= KECO Industries, Inc. v. United States =

KECO Industries, Inc. v. United States, 176 Ct. Cl. 983, 998 (Ct. Cl. 1966), was a case before the United States Court of Claims dealing with the procedure for handling contract adjustments when a contractor provides a substitution.

==Background==
Defendant United States contracted with plaintiff to produce electric and gas refrigerators. The parties sought the intervention of the Court of Claims on two disputes:
- Plaintiff contractor sought judgment against defendant United States for claims arising from a contract for the production of gas and electric refrigerators: specifically, Plaintiff filed exceptions to the trial commissioner's report on its claims for the value of parts and tools, for transportation fees due to unit weights in excess of the specification, and for breach of the contract by requiring the substitution of electric units for some gas.
- Defendant sought judgment on its counterclaim for a downward adjustment in the contract price resulting from the substitution of lower cost electric units for some gas units.

==Court of claims==
The court granted judgment on the government's counterclaim, less the amount due plaintiff for spare parts and tools. The contract obligated plaintiff to furnish the parts and tools; however, by eliminating a profit factor, the chargeback for deleted parts and tools was reduced.

Despite defendant's design changes, damages for transportation fees were denied because the evidence did not establish that plaintiff could not have complied with the weight specifications. The change from gas to electric drives was not a breach because it was not a cardinal change. The resulting adjustment to the contract price urged by defendant in its counterclaim was correct because the changes did not increase plaintiff's losses or costs.

===Determinations===

- Attempting to distinguish between "changes properly which may be said to properly come within the Changes article of Government contracts and "cardinal changes" which constitute breaches of contract":
The reported decisions do not establish clear lines of demarcation between [these categories]. Certain guide lines in the decided cases are, however, helpful in determining how a given change should be regarded. In Saddler v. United States, the court stated: "We think that a determination of the permissive degree of change can only be reached by considering the totality of the change and this requires recourse to its magnitude as well as its quality."
- The court preserved the contractor's loss position and articulated the formula to be used when there is a substitution:
In the instant case, if there had been no change order plaintiff would have lost $148.80 per unit in manufacturing the gasoline driven units . . . . the same unit loss which plaintiff would have had if there had been no change order.
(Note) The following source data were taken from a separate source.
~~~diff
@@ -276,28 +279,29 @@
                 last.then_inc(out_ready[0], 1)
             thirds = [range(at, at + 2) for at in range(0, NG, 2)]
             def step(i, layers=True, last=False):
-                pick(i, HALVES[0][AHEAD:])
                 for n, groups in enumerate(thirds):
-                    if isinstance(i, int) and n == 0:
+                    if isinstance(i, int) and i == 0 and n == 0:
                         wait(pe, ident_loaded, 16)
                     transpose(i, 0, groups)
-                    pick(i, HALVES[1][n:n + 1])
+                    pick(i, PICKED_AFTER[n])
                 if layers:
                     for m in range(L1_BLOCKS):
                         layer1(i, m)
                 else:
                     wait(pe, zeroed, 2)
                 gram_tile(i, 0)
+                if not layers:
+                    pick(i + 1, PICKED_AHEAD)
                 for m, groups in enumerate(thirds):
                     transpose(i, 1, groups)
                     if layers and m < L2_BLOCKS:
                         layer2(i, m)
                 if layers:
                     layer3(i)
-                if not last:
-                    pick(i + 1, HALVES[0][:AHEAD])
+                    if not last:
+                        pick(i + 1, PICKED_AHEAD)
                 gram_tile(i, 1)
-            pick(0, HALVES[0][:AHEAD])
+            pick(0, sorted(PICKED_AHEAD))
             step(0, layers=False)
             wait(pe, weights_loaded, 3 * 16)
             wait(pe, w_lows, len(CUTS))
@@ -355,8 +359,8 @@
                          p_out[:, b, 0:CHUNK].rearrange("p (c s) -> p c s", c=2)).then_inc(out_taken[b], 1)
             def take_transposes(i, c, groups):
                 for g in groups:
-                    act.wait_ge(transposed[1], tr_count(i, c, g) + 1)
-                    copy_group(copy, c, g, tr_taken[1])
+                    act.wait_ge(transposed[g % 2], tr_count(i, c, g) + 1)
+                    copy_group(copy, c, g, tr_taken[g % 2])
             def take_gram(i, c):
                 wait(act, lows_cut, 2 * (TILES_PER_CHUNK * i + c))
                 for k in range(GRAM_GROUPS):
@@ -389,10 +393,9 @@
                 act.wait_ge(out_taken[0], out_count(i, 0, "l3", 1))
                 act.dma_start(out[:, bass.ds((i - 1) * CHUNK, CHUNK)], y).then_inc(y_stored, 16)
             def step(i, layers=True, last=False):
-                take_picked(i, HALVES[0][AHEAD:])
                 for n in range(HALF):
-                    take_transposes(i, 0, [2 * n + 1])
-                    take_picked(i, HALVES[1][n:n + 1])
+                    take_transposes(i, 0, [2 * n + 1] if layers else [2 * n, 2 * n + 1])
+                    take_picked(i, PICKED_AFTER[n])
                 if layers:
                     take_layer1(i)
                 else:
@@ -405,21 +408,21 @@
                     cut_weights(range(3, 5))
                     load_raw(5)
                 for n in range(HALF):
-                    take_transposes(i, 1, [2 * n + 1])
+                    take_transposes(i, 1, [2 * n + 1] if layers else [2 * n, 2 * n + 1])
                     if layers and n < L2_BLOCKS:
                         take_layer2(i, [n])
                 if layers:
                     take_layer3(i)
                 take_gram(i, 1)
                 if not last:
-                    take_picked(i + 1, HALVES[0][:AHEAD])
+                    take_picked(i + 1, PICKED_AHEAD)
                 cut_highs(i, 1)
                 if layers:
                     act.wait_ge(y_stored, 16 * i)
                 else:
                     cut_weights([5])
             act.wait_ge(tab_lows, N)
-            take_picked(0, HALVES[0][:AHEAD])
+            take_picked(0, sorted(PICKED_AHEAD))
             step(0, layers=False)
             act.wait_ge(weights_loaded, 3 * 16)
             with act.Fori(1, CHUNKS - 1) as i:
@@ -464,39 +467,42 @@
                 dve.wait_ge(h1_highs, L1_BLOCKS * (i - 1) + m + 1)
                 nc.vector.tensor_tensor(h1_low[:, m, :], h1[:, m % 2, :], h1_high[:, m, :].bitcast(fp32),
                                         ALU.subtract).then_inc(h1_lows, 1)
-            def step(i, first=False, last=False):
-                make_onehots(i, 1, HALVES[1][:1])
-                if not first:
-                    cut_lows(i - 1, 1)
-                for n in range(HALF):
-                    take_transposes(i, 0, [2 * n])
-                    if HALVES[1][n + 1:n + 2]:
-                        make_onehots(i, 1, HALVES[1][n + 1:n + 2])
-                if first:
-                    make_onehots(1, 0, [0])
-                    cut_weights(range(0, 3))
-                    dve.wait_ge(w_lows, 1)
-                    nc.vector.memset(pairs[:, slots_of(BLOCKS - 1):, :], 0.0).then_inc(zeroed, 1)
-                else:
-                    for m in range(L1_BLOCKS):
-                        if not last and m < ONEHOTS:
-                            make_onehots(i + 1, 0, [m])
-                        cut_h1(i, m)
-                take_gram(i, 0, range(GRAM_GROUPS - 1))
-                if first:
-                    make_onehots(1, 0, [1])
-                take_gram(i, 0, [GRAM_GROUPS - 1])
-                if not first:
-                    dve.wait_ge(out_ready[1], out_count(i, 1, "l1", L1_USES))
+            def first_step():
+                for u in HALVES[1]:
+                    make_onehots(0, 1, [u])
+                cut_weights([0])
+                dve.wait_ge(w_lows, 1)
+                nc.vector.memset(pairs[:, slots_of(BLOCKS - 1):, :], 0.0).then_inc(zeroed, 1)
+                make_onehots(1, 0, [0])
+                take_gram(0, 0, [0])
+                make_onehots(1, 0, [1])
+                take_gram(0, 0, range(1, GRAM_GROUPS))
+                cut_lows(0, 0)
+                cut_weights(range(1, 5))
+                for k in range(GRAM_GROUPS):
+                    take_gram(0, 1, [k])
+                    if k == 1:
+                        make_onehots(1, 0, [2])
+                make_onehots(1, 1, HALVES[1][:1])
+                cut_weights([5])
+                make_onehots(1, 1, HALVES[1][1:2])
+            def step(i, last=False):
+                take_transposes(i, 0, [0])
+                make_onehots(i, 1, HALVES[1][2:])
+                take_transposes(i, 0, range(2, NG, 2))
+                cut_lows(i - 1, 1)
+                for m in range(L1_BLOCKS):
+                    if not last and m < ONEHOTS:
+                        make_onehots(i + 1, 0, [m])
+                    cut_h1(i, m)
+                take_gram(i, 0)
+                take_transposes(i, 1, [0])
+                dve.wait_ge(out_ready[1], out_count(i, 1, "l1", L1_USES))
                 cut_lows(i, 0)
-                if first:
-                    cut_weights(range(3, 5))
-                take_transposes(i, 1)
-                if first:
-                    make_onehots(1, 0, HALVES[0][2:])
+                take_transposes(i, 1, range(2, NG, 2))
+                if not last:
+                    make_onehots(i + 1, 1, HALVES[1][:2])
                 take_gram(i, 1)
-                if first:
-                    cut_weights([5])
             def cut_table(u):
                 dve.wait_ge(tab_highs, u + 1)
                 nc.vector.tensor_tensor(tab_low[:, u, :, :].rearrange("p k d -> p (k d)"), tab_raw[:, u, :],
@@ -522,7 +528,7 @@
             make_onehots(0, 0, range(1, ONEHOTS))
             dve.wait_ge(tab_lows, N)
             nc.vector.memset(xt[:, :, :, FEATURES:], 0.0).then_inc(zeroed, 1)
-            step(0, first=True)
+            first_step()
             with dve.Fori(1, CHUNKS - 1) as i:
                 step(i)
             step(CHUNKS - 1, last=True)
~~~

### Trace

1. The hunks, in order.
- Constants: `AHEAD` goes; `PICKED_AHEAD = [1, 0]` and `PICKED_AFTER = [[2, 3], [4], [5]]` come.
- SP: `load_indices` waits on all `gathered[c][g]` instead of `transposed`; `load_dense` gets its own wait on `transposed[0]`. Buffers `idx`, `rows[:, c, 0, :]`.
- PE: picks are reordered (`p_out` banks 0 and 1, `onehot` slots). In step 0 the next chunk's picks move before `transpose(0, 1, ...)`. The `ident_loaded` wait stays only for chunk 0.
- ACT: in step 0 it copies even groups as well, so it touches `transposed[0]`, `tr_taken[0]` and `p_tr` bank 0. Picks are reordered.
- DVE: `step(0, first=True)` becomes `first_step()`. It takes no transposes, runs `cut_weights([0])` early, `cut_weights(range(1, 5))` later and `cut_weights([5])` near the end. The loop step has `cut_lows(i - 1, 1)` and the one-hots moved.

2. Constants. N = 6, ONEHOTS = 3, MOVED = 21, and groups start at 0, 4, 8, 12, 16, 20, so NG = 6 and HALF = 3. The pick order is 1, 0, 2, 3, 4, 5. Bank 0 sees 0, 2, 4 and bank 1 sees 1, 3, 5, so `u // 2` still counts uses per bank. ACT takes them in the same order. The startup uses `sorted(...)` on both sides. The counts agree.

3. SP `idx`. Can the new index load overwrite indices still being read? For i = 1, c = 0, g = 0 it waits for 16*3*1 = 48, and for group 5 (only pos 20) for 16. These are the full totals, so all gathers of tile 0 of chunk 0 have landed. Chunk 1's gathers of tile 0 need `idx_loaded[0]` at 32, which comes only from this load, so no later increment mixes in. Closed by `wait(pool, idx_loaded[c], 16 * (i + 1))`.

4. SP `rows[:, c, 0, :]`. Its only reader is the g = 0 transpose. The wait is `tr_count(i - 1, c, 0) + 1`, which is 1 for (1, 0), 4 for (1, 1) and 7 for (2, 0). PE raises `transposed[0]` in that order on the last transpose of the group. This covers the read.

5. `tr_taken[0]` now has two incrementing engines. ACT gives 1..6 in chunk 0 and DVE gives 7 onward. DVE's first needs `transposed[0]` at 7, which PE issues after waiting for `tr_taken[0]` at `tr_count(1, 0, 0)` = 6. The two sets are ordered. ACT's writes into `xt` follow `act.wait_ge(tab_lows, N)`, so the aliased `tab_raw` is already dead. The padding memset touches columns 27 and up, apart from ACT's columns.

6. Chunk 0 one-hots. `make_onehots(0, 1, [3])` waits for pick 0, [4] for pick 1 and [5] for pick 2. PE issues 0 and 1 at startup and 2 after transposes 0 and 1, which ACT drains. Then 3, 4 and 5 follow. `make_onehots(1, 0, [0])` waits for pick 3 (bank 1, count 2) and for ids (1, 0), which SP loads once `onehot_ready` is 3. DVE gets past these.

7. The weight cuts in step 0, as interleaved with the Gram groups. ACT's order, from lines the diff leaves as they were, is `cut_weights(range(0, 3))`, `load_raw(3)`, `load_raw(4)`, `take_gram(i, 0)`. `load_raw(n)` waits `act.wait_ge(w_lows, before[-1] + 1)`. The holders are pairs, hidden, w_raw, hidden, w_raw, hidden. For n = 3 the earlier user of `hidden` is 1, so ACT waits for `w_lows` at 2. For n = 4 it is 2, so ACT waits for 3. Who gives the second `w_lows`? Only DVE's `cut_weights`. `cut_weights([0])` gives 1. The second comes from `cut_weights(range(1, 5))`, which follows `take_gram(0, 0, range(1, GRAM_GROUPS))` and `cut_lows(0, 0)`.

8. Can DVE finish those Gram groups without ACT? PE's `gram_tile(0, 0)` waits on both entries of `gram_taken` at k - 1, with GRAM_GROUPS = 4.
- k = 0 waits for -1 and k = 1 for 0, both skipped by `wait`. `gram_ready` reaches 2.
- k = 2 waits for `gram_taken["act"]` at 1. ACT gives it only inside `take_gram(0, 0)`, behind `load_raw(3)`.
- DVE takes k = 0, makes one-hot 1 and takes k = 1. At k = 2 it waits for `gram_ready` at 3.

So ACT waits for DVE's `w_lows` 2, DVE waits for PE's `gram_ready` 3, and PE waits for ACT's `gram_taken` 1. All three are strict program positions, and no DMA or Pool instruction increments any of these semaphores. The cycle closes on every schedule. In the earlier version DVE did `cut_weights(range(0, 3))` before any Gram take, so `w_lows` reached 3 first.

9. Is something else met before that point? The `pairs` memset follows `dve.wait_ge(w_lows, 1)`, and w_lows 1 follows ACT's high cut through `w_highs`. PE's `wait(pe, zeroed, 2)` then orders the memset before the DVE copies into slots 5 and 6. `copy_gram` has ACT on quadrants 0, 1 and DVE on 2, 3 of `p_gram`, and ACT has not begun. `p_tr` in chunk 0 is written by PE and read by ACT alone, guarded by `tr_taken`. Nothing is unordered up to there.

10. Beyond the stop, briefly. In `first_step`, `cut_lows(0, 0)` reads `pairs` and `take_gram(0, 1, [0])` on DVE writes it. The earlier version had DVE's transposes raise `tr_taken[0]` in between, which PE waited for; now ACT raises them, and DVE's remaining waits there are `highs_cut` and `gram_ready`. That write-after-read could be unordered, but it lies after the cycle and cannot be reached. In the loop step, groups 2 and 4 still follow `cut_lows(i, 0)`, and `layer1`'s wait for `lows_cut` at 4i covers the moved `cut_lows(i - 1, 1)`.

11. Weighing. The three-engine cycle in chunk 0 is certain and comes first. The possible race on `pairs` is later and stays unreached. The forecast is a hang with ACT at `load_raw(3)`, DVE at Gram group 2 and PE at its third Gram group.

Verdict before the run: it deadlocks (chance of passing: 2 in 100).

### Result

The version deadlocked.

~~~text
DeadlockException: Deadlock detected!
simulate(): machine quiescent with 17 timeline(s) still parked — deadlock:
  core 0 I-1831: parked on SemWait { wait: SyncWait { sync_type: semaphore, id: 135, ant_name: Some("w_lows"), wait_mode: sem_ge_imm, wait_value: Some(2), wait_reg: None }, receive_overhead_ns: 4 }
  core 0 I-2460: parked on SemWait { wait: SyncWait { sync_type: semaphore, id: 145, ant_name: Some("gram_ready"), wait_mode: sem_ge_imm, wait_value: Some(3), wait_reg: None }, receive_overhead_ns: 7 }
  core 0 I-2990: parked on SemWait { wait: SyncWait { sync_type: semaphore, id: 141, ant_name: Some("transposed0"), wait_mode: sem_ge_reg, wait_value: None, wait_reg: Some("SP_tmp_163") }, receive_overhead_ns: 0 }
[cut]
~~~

In other words, in the formula which defendant advocates under its counterclaim, the change would not, in the Nielsen language, increase plaintiff's losses . . . .
It is accordingly concluded that the adjusted unit contract price of the 100 changed units should be $1,454.78 which represents the contract price of the gasoline driven units ($1,720) less $265.22 which is the difference between the production cost of the two type units.
- "Within the scope" means that the work as modified is essentially the same work for which the parties originally contracted.
- The contract for the supply of a quantity of refrigerators clearly stated that listed spare parts were to be furnished by the contractor. The court held that the contractor could not rely upon an alleged pre-contract oral agreement that the government would not require that parts be furnished with the original equipment.
- When the contract contains a provision on guaranteed weight, the contractor must point to some act or conduct on the part of the Government to relieve the contractor of compliance with this provision. A contractor failed in this regard when it was unable to prove that after three designs had been rejected it was compelled to build a heavier piece of equipment at the government's insistence.
- A change that adds or deletes an integral part of the work takes the changed work outside of the scope of the contract. An order to substitute 100 electrically-driven refrigerators in place of 100 gasoline-driven refrigerators was a proper order within the scope of the changes clause, and the substitution of the power units was not a cardinal change. The Comptroller General relied upon the case last cited in concluding that an order to substitute solid-state tuners in place of electromechanical tuners came within the scope of the changes clause.